Exercise inputs |
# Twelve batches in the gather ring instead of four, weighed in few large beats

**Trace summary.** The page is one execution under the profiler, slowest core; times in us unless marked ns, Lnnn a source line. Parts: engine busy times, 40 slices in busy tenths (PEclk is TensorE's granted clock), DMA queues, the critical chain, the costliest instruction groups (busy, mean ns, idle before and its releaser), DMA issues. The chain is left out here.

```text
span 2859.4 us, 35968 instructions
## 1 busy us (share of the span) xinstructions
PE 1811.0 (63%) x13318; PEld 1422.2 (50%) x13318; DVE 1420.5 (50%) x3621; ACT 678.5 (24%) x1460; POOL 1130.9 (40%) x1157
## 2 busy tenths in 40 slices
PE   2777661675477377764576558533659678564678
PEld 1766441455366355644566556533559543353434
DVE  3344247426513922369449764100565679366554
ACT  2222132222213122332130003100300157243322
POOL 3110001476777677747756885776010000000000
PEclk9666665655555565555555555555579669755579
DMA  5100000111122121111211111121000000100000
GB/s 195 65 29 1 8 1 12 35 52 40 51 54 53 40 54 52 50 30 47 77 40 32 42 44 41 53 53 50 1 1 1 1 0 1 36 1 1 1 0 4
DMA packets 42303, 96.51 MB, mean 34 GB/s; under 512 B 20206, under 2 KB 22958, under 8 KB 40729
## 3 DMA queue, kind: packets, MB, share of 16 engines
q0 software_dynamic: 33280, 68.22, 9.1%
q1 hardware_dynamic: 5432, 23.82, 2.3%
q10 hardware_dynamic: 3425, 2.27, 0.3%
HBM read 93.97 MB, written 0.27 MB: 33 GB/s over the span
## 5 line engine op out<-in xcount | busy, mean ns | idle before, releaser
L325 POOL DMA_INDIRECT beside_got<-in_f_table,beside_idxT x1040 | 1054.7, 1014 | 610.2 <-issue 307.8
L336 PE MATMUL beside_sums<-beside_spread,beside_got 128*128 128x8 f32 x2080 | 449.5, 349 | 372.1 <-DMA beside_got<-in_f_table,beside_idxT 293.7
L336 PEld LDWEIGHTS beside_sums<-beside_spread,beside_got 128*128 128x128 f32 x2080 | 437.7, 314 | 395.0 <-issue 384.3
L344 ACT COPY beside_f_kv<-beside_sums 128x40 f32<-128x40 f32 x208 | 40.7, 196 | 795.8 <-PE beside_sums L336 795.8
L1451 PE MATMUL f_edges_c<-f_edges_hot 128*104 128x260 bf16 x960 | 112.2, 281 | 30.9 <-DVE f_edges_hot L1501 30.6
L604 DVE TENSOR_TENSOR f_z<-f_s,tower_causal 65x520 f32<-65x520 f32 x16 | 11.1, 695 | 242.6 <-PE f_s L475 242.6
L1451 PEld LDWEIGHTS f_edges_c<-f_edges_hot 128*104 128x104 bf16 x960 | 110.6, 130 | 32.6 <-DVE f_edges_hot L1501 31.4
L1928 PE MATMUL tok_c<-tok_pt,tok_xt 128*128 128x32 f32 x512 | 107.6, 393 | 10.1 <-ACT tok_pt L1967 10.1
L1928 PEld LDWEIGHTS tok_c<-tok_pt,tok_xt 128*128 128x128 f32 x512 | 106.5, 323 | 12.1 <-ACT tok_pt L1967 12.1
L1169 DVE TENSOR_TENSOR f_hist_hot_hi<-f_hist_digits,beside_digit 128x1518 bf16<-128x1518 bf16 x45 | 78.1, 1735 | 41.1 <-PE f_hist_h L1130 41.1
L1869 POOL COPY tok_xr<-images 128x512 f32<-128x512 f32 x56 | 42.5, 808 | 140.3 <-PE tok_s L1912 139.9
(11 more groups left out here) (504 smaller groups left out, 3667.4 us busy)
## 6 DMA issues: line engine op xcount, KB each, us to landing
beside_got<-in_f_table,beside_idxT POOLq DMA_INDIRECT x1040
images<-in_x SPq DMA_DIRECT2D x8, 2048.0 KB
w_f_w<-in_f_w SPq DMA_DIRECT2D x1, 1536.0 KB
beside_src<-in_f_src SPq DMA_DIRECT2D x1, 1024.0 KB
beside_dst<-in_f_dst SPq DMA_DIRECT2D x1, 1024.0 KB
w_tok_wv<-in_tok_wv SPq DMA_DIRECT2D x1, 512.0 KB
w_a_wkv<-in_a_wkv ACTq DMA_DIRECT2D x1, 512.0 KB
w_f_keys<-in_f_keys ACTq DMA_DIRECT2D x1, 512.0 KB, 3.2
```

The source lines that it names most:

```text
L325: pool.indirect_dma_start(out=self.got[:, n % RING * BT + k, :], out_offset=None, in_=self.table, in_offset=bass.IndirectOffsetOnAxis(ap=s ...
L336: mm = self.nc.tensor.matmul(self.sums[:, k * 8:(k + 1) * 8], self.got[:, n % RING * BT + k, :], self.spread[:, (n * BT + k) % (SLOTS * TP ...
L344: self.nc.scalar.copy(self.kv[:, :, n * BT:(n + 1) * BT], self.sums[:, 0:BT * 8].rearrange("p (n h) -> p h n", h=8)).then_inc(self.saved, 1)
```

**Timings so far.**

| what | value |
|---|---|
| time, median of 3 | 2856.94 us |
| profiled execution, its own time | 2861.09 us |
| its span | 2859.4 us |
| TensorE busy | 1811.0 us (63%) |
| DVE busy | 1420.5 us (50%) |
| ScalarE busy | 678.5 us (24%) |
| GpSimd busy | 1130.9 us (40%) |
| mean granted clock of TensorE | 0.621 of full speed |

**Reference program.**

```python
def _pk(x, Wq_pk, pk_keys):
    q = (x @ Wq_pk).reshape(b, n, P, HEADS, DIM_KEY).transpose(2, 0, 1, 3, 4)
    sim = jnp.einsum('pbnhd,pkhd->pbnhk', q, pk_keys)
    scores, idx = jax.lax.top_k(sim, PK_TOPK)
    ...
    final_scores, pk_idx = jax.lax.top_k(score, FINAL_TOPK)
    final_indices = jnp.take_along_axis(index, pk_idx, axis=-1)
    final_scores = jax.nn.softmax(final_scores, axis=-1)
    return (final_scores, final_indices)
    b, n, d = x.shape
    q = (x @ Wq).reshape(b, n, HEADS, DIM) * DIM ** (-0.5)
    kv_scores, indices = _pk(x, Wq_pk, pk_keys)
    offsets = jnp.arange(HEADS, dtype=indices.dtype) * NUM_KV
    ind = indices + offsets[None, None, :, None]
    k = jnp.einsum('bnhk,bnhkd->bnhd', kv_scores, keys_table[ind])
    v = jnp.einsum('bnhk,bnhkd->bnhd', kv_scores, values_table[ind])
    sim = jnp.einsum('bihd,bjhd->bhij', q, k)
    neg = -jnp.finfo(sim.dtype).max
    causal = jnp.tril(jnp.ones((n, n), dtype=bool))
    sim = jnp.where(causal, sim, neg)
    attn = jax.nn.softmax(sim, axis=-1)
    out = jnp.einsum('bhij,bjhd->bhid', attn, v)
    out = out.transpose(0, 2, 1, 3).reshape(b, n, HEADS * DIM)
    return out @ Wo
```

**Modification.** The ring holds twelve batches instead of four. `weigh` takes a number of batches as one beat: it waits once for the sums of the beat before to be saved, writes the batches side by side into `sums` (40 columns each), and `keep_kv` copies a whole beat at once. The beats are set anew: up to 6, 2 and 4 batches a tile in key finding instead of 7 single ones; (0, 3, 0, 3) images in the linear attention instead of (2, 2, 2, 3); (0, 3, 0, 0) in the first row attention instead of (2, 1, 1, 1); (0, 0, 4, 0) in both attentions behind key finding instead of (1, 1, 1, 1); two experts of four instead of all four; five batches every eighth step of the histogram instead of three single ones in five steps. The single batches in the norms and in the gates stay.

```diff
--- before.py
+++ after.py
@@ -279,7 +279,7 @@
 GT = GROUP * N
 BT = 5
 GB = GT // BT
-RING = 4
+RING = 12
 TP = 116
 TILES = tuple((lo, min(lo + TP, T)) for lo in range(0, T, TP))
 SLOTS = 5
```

Aim of the task | Given the data above, which lines hold the string "execution"? Return them.

Answer below |
**Trace summary.** The page is one execution under the profiler, slowest core; times in us unless marked ns, Lnnn a source line. Parts: engine busy times, 40 slices in busy tenths (PEclk is TensorE's granted clock), DMA queues, the critical chain, the costliest instruction groups (busy, mean ns, idle before and its releaser), DMA issues. The chain is left out here.
| profiled execution, its own time | 2861.09 us |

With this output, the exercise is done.